“Epiphany Upon Gender” by James McQuiston

Throughout the period when I actually started to notice that there were differences in between what I then deemed as “males” and “females”, I knew that I had at least some attraction to both groups. I was in a particularly naïve and yet honest state in the years before this revelation, in that I saw “guys” and “girls” as just an amorphous mass of people. After I made this distinction between the two groups, society pretty much enforces its will upon me. After skipping sixth grade, I would routinely be called “gay” or a “faggot”, to which I had no reply. Of course, the argument may be made here that these are just meant as terms of derision, but that fails to take into account the origins and connotations of both the terms. In the earliest days of my seventh grade year, my father finally broke down and bought us a personal computer, and relatively quickly hooked it up to the local internet service.

The internet was my saviour. I was able to go and talk to individuals who shared my unique outlooks on life, and when it came to emotional release and entanglement on the internet, so-called “straight” relationships were what I entered. Still, upon greater scouring of the internet, I felt certain attractions to male individuals, and I dismissed them fairly quickly. I mean, I was my fathers only real hope on spreading his lineage! It was my duty, so I tried to push it aside. I would even go as far as to start calling people “gay”, “queer”, and “Faggot” in depreciating terms in High School. I always brought up the topic of the local out guy, and ran it into the ground with hatred which I had no clue of its origin.

Still, I ended up having homosexual internet relationships in order to elicit certain materials that peaked my interest at the time. I pretty much wrote them off as my using those individuals, but I still felt a certain emotional and sexual attraction to these individuals. Years continued to pass, and as I became more enlightened in the ways of the GLBT movement, I came out as bisexual to a small circle of friends, all while still going and using harmful language to mask any suspicion about my orientation. My outing during High School seemed to be one just created out of theory – I still had no experiences with a male at the time.

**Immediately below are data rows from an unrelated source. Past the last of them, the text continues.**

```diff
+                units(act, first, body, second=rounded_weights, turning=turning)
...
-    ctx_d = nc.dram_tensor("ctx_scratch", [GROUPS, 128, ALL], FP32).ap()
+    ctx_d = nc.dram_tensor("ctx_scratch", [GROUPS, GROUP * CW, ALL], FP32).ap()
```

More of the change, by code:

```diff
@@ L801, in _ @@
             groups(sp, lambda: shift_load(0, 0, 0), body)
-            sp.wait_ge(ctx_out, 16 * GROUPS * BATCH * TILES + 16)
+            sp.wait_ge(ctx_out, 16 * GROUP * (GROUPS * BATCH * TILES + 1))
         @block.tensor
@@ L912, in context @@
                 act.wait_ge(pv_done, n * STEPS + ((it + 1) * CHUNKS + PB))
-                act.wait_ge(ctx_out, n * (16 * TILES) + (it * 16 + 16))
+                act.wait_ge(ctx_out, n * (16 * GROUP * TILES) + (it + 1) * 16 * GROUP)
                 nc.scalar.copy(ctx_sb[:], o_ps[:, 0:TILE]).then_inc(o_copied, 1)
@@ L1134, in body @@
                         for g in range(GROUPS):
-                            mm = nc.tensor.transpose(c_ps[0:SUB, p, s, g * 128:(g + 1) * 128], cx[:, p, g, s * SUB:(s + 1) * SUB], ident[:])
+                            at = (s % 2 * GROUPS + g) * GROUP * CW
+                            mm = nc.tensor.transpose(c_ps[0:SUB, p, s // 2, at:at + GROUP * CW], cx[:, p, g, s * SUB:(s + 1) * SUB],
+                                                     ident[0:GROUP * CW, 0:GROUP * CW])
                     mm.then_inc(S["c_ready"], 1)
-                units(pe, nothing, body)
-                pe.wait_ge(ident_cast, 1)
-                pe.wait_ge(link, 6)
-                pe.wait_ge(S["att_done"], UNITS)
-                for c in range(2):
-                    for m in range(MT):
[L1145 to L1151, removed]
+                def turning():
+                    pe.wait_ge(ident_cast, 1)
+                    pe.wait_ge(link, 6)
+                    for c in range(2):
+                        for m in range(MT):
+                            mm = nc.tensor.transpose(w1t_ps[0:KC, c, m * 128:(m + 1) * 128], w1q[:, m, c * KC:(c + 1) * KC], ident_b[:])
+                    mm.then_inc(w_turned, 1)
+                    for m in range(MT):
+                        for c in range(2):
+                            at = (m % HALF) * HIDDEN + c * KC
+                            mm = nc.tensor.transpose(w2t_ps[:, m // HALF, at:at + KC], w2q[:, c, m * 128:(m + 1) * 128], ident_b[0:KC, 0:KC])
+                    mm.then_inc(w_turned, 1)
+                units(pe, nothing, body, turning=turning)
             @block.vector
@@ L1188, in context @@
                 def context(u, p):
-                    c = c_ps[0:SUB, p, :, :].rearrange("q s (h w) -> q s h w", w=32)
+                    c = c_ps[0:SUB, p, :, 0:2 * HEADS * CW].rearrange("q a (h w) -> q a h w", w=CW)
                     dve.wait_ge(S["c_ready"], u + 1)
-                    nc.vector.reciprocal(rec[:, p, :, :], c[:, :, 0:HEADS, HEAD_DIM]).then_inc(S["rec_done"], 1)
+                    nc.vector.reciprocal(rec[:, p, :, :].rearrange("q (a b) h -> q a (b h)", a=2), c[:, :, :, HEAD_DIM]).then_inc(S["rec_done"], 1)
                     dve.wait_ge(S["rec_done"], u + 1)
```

In fact, it was not even until my Sophomore year in college that I was actually able to spend some time with a male, and everything just became topsy-turvy. As I remember, the gentleman came over to my dorm room, where we ended up watching some movies and making out, among other things. Brushing up against his stubbly skin, running my hands down his body, my mind seemed to depart from the current action to look upon the actions that were occurring. The epiphany occurred, that I was being intimate with a human, that everyone is absolutely the same, and that all individuals have the same needs, including the need of love. There is no more male nor female to me anymore, and as I see it, there needs to be a movement to begin blurring the distinctions until that time where there can be no distinction between the two groups.

I claimed earlier that I was in a more truthful form before I started realizing the differences in human sexes. This is due to the fact that society had not imprinted the framework of the bi-sexual construct upon me yet. I never was an individual that would buy into the supremacy of males, or into the “fact” that women had assigned roles, but I still held up a system of oppression as a fact for a number of years. Situations have presented themselves to me in such a way that I was able to begin to shake the remnants of that construct from my system, and by and large, the individual members of United DePauw, the GLBT group at my university, have been crucial into my destruction and re-forming of my value system. To those who have passed into different careers, to those who are still at the university, I sincerely thank you.